The point isn’t the flaw I made, but that anyone can get to second guessing themselves. I’ve been programming in one language or another for over 30 years, and programming using the Swift language for over five years. I am not the most amazing programming I know, but I’m comfortably competent. Comfortable enough to ship apps written in it, or reach for the Swift language to explore a problem without worrying about having to learn it first. Even still, I second guessed myself.

Recovering From Brain Lock

I suspect it may be more common to encounter this situation when you’re trying to learn something new. I wasn’t using this to learn Swift, but to learn techniques about how to build a programming language and interpreter. It is puzzle solving – exploring a space, making some assumptions, and following the path of where that might go. When you find a mistake, backtrack a bit and take another path. You’re already in the mode where you’re questioning your assumptions, so it’s pretty easy to have that slip back to questioning broader or more baseline knowledge.

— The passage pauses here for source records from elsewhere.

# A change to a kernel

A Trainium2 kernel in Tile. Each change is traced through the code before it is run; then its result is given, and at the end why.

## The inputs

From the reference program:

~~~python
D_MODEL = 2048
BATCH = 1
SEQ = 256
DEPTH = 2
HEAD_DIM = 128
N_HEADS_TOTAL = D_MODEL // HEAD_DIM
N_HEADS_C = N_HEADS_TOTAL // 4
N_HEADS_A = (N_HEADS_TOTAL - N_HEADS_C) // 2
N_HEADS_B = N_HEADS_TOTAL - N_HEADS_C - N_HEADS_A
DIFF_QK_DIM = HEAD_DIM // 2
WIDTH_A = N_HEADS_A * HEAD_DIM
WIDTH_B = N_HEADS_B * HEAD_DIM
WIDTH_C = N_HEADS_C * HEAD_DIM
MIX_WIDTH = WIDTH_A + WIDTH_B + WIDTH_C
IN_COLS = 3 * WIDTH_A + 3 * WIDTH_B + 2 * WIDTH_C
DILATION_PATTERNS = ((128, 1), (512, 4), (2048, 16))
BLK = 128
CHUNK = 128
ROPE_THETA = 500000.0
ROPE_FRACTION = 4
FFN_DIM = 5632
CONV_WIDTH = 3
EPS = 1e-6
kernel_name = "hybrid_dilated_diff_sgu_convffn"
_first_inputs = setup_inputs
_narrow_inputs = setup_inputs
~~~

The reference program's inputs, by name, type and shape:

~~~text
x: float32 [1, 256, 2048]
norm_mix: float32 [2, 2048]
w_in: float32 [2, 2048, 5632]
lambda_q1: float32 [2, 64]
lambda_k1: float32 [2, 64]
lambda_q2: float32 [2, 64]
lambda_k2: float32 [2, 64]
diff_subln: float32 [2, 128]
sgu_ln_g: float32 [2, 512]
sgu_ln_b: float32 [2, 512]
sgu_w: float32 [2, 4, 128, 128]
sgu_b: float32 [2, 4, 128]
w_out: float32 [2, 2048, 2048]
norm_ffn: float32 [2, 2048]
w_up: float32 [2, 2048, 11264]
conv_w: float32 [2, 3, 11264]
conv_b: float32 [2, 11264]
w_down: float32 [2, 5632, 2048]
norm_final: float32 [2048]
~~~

This is when it’s more important than ever to step back and “get out of your head”. The good ole ‘rubber ducky’ approach isn’t bad: explain what you think is happening to the rubber duck. Saying it aloud externalizes it enough to illuminate a poor, or mistaken, assumption or prediction. Same thing goes when explaining it to another person – typing, calling, or whatever – better even if they have a different perspective from yours and can ask questions you’re not.

Just as importantly, step away from the problem for a bit. It doesn’t get easier by just pushing forward when you’re frustrated and/or confused, it gets harder. Step outside and go for a walk, away from the keyboard and problem. Listen to music, watch a show you enjoy, or the go for the best recovery mechanism of them all: get a good night’s sleep before coming back to the problem if you can.